CORREIO BRAZILIENSE - 08/12
Um dia o arquiteto chegou a pensar seriamente em aceitar um convite e se tornar congressista. Se tivesse aceitado o desafio, o que teria mudado na vida dele e na do Congresso Nacional?
por Leonardo Cavalcanti
Dois documentos apresentados na edição de ontem do Correio mostram como Oscar Niemeyer quase virou senador pelo Distrito Federal. Uma carta pessoal e um pedido de transferência de título de eleitor revelam como foi difícil para o homem recusar o convite para se candidatar a uma vaga ao Congresso ao alegar trabalho e decepção com o que ele chamou de “luta pública”. Mas, e se o arquiteto virasse um político, o que de fato mudaria na vida pessoal, profissional e no próprio Legislativo?
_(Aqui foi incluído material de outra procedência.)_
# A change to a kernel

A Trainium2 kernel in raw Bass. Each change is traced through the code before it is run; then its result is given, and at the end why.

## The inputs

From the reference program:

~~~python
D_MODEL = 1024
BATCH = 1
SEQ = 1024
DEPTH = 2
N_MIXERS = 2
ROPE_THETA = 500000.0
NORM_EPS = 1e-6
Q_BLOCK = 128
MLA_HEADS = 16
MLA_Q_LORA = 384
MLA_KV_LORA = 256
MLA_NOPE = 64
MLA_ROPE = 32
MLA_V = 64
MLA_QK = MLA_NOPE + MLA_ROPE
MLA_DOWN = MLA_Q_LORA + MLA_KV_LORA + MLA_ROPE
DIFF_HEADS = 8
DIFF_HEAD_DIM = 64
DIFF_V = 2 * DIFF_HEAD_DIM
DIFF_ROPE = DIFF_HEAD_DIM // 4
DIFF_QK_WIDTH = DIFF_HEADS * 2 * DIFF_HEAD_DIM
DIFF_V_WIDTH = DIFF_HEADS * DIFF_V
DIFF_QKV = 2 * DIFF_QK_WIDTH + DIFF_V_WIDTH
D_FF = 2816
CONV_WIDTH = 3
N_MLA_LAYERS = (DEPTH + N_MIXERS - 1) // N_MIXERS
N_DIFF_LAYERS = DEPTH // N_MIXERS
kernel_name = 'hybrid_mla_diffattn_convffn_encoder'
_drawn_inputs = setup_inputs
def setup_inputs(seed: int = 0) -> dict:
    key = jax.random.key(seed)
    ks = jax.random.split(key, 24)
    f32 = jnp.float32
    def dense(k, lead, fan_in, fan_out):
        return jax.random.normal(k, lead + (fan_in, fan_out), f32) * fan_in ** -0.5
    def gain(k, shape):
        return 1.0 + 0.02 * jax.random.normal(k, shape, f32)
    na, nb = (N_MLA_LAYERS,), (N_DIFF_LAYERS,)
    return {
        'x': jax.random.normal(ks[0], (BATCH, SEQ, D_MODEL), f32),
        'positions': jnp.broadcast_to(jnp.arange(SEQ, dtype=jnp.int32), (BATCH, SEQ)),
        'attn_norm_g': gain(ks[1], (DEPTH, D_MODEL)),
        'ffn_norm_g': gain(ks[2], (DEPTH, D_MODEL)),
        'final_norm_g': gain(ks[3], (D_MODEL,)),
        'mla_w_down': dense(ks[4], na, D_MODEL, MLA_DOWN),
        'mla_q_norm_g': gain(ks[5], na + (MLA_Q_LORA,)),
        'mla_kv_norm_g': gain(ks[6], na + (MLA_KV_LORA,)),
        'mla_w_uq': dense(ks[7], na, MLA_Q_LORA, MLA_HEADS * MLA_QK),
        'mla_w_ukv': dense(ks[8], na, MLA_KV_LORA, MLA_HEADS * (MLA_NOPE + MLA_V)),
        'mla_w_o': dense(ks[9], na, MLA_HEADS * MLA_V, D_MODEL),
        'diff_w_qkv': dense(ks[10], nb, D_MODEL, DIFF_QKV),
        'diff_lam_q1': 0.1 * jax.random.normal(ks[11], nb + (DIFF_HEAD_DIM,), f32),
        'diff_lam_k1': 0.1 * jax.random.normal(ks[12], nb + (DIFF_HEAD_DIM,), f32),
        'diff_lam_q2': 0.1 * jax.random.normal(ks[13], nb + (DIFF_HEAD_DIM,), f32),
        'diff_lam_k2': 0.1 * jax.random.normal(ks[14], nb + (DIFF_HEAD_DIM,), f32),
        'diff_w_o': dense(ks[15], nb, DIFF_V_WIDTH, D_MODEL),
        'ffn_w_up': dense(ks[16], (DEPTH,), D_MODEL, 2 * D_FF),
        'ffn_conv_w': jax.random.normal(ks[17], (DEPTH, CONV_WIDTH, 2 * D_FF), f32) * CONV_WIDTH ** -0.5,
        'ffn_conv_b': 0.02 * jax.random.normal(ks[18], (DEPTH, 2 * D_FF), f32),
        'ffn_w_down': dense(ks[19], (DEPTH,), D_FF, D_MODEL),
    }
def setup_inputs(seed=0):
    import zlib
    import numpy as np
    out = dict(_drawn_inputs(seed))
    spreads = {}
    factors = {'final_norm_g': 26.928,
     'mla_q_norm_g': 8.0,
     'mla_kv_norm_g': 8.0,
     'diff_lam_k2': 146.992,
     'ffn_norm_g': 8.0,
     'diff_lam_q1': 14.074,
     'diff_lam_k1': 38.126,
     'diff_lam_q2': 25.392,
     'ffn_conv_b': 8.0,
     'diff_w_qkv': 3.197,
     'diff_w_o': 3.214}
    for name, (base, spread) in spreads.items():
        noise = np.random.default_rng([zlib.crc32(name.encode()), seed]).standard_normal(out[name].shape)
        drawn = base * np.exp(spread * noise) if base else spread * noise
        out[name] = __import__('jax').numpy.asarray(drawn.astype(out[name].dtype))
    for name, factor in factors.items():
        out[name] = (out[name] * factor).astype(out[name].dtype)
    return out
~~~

Antes, um pouco mais de detalhes sobre os documentos. A começar pelo primeiro, a carta endereçada ao então governador do Distrito Federal José Aparecido de Oliveira, em 1986, quando Niemeyer explica os motivos para desistir da candidatura. No texto, descreve trabalhos em Brasília e detalha a agenda de compromissos profissionais, que o “absorvem completamente”. Ao detalhar os últimos sete dias, é enfático: “Como trabalhei esta semana”. A partir daí, começa a falar sobre projetos.
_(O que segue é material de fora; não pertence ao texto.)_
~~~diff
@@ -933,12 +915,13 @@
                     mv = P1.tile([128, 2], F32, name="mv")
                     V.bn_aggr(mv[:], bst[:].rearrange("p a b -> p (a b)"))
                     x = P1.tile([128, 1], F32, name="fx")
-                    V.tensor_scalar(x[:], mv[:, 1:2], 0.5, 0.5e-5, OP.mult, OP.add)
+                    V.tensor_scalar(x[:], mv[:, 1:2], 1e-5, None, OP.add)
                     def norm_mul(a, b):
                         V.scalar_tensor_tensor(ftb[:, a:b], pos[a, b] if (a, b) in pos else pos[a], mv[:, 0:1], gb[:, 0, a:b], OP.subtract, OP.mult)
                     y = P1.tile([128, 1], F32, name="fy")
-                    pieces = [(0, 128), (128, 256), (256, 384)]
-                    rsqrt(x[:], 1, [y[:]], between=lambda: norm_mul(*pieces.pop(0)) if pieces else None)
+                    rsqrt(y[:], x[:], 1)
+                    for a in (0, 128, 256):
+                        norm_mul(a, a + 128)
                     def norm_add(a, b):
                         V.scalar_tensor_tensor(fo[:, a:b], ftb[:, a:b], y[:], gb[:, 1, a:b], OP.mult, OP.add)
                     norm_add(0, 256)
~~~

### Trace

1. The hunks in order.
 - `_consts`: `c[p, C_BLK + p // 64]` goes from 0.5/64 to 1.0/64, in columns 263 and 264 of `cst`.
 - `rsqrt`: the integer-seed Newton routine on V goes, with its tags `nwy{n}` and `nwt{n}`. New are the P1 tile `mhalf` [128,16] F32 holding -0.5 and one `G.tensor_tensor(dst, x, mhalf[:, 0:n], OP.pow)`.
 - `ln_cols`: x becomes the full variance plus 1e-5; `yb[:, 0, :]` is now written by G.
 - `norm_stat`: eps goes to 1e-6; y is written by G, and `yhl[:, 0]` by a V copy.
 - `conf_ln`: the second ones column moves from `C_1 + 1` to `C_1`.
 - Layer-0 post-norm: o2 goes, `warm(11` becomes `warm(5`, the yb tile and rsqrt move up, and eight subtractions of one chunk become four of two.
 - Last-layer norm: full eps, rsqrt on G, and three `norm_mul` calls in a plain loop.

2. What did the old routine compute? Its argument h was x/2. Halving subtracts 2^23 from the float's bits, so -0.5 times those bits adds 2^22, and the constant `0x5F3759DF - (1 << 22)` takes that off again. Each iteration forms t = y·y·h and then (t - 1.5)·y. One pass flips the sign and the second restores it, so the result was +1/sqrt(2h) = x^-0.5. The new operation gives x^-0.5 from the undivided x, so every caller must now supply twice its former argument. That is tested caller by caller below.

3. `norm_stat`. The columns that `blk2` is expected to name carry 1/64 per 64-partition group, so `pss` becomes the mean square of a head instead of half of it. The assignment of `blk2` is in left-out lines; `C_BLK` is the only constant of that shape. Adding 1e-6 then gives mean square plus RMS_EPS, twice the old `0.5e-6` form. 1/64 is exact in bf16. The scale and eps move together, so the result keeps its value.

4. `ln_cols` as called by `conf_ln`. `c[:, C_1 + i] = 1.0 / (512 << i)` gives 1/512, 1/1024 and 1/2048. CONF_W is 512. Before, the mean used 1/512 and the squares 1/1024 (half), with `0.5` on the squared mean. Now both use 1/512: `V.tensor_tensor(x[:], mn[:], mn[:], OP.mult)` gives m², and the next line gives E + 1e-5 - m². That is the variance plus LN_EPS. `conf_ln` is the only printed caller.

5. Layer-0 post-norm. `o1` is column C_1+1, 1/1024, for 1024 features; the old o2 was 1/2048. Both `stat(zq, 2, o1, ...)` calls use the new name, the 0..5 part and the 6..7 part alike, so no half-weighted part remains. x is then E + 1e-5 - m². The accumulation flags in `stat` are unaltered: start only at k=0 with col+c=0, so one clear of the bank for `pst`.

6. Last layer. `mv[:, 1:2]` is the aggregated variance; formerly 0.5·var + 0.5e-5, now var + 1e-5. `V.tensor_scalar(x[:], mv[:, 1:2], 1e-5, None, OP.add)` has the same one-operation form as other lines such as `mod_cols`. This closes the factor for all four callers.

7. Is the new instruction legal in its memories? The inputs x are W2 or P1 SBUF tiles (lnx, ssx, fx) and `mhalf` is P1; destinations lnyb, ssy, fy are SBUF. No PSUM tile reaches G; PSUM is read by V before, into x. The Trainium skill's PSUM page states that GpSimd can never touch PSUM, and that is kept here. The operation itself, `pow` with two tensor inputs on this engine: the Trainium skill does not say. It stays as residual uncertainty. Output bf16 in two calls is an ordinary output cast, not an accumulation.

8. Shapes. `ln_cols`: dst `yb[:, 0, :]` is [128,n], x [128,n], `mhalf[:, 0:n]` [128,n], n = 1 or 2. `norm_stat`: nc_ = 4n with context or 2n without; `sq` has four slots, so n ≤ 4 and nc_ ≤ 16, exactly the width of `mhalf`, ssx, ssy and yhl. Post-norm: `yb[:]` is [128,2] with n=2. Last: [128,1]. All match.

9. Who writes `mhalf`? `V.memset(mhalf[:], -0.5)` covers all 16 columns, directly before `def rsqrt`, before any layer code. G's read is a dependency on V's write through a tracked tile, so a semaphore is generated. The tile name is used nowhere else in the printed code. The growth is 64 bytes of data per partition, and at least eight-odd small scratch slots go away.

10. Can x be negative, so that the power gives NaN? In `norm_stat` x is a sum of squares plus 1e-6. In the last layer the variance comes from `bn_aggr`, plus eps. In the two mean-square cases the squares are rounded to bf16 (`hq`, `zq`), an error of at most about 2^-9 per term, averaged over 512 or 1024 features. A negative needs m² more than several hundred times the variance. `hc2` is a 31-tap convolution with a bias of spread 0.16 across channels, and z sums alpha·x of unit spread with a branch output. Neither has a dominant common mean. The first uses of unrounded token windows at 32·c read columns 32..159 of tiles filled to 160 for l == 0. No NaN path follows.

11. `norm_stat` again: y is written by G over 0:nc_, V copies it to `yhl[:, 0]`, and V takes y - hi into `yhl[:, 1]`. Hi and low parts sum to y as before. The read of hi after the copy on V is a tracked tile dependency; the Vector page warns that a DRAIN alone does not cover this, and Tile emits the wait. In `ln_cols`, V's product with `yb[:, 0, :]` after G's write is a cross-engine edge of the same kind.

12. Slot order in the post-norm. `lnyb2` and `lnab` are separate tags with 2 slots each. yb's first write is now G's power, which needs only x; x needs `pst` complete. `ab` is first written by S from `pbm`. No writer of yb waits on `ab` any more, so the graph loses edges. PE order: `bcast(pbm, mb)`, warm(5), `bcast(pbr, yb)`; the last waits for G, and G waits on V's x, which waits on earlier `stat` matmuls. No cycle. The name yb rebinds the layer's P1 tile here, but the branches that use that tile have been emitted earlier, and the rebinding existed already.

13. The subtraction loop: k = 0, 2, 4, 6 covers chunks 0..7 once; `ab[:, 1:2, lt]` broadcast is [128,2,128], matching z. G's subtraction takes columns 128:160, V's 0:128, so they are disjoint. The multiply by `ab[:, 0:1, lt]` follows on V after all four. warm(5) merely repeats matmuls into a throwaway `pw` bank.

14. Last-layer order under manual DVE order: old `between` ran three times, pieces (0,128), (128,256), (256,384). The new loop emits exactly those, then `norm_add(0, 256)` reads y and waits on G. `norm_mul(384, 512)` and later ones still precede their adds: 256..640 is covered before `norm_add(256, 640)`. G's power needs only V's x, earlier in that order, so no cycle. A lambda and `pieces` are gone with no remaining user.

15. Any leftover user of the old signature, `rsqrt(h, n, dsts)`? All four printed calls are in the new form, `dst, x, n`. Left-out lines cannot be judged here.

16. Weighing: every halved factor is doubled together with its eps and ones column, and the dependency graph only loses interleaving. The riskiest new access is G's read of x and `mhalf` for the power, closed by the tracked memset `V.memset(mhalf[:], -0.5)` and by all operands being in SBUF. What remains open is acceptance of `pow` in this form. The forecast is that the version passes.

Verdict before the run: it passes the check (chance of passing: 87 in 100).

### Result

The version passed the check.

Primeiro o teatro de Taguatinga: “Um tema simples mas que exigia uma solução econômica, atualizada e uma certa originalidade capaz de comover aquela pobre gente”. Por mais curto que o comentário sobre o teatro possa ter sido na carta, o texto mostra uma preocupação com os custos de uma obra — coisa que os críticos do arquiteto sempre disseram não existir. Depois, o arquiteto afirma estar trabalhando na sede do PMDB, partido de Aparecido e que poderia ser a legenda do arquiteto.
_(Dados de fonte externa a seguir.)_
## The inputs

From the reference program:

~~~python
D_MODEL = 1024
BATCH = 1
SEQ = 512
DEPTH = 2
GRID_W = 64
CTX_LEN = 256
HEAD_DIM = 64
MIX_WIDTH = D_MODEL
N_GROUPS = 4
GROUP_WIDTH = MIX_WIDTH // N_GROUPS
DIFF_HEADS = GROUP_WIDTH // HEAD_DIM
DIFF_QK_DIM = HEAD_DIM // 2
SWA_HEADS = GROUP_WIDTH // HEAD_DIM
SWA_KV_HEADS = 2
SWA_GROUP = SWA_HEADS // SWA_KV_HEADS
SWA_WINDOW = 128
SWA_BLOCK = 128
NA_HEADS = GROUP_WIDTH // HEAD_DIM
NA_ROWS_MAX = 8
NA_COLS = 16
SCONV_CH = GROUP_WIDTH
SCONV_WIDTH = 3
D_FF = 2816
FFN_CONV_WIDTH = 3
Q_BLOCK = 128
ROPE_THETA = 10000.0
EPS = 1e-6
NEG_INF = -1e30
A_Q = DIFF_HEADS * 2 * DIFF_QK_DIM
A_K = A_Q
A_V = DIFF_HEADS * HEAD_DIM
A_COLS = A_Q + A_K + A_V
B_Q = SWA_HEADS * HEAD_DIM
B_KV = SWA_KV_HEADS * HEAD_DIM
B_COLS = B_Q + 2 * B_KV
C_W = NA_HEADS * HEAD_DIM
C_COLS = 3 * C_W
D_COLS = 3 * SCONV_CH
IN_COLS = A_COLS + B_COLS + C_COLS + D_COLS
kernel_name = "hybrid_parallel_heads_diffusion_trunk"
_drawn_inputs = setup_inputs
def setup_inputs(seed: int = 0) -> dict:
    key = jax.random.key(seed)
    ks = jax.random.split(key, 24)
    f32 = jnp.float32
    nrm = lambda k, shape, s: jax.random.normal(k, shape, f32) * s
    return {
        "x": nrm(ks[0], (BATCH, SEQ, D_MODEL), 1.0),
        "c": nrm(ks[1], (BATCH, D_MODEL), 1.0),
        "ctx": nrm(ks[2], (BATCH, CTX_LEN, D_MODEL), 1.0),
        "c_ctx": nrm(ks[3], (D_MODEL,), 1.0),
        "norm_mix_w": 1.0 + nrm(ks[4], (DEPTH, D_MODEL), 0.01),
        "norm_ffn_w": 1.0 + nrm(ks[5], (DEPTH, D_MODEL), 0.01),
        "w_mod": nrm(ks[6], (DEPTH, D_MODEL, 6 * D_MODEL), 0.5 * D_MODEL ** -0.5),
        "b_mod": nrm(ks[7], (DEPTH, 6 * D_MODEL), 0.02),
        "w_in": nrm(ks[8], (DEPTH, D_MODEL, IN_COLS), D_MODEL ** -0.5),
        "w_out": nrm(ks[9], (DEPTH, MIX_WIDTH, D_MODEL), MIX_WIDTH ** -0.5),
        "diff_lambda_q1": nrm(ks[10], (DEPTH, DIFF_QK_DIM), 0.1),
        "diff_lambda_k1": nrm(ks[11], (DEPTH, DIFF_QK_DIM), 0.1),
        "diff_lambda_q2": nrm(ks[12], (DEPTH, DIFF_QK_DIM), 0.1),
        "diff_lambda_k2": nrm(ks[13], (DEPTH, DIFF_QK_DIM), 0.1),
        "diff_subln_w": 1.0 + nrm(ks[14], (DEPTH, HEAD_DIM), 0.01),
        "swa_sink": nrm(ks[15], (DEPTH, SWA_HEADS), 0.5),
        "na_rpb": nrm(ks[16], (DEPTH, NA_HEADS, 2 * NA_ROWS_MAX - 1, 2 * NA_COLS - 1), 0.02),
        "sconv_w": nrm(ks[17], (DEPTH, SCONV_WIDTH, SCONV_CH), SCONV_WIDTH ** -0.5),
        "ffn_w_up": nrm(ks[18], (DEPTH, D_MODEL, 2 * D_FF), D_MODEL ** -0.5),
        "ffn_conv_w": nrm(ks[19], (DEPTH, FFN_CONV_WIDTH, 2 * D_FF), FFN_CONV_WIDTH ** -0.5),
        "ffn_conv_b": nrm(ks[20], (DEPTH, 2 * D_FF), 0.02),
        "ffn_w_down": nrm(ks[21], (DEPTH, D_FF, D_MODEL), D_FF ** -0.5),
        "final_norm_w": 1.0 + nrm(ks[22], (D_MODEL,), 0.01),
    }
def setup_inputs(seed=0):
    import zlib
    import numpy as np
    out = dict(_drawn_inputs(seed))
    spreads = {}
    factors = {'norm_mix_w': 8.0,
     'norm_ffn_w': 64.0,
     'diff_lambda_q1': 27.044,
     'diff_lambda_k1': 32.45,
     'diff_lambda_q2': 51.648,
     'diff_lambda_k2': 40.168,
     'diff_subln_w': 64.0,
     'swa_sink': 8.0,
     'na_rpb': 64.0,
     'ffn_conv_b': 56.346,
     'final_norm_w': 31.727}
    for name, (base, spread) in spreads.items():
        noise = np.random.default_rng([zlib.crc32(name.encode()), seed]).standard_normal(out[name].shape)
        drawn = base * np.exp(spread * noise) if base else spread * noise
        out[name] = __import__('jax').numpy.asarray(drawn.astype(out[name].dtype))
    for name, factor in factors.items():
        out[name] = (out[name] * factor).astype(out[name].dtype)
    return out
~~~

Ao relatar o trabalho, Niemeyer aproveita e faz críticas diretas à legenda. “Depois, (trabalhei) a sede do PMDB, localizada em terreno exíguo, reclamando, por isso mesmo, um partido arquitetônico mais trabalhado e habilidoso”, escreve. Depois de 25 anos do texto escrito, os peemedebistas continuam desarrumados — como numa desarmonia arquitetônica, talvez um pouco mais habilidosos, afinal sempre estiveram no poder. Assim, a carta é um misto de relato profissional e de análise política.
Caminhão
Para terminar o detalhamento da agenda, Niemeyer afirma que trabalha no projeto do plenário da Câmara dos Depurados. “Um projeto que me prendeu três noites seguidas, debruçado na prancheta, entusiasmado com a solução encontrada, criando um espaço privativo para os deputados e um novo recinto com capacidade para 800 congressistas.” O arquiteto diz que no pouco tempo que sobrou leu um livro de Milan Kundera e elaborou um desenho do caminhão de propaganda política de Darcy Ribeiro — que naquele ano, em 1986, disputou o governo do Rio pelo PDT e perdeu para Moreira Franco (PMDB) — e fez algumas saídas com o próprio Aparecido. “Sete dias de trabalho impossível de cumprir se outros problemas me convocassem”, conclui Niemeyer na carta endereçada a José Aparecido.
Combinado com a carta, o pedido de transferência do título de eleitor do arquiteto — que o deixaria apto a ser candidato a uma vaga no Congresso — revela um homem dividido sobre a possibilidade de se tornar um político: “Hoje, ainda deitado, madrugada e tudo escuro, fiquei a pensar nos meus problemas e nessa ameaça de candidatura que você (José Aparecido) tão generosamente propõe”, diz ele. Com a desistência de Niemeyer, ganharam a disputa para o Senado Maurício Corrêa (PDT), Meira Filho (PMDB) e Pompeu de Souza (PMDB), que, como terceiro colocado, passou quatro em vez de oito anos no mandato. O arquiteto, caso entrasse na disputa, era dado como favorito. E aí voltamos à pergunta inicial deste artigo: se ele virasse congressista, o que mudaria na vida pessoal, profissional e legislativa?
Niemeyer, como se vê a partir das justificativas, teria de deixar de lado parte dos projetos para se tornar um político. Era possível, entretanto, tornar a vida parlamentar mais leve. O homem poderia também se frustrar com a “luta pública”, como ele mesmo diz na carta. E você, caro leitor, como imaginaria o Congresso com Niemeyer senador? O que esse homem faria de diferente? Resposta para o e-mail desta coluna. Por ora, aproveite o sábado.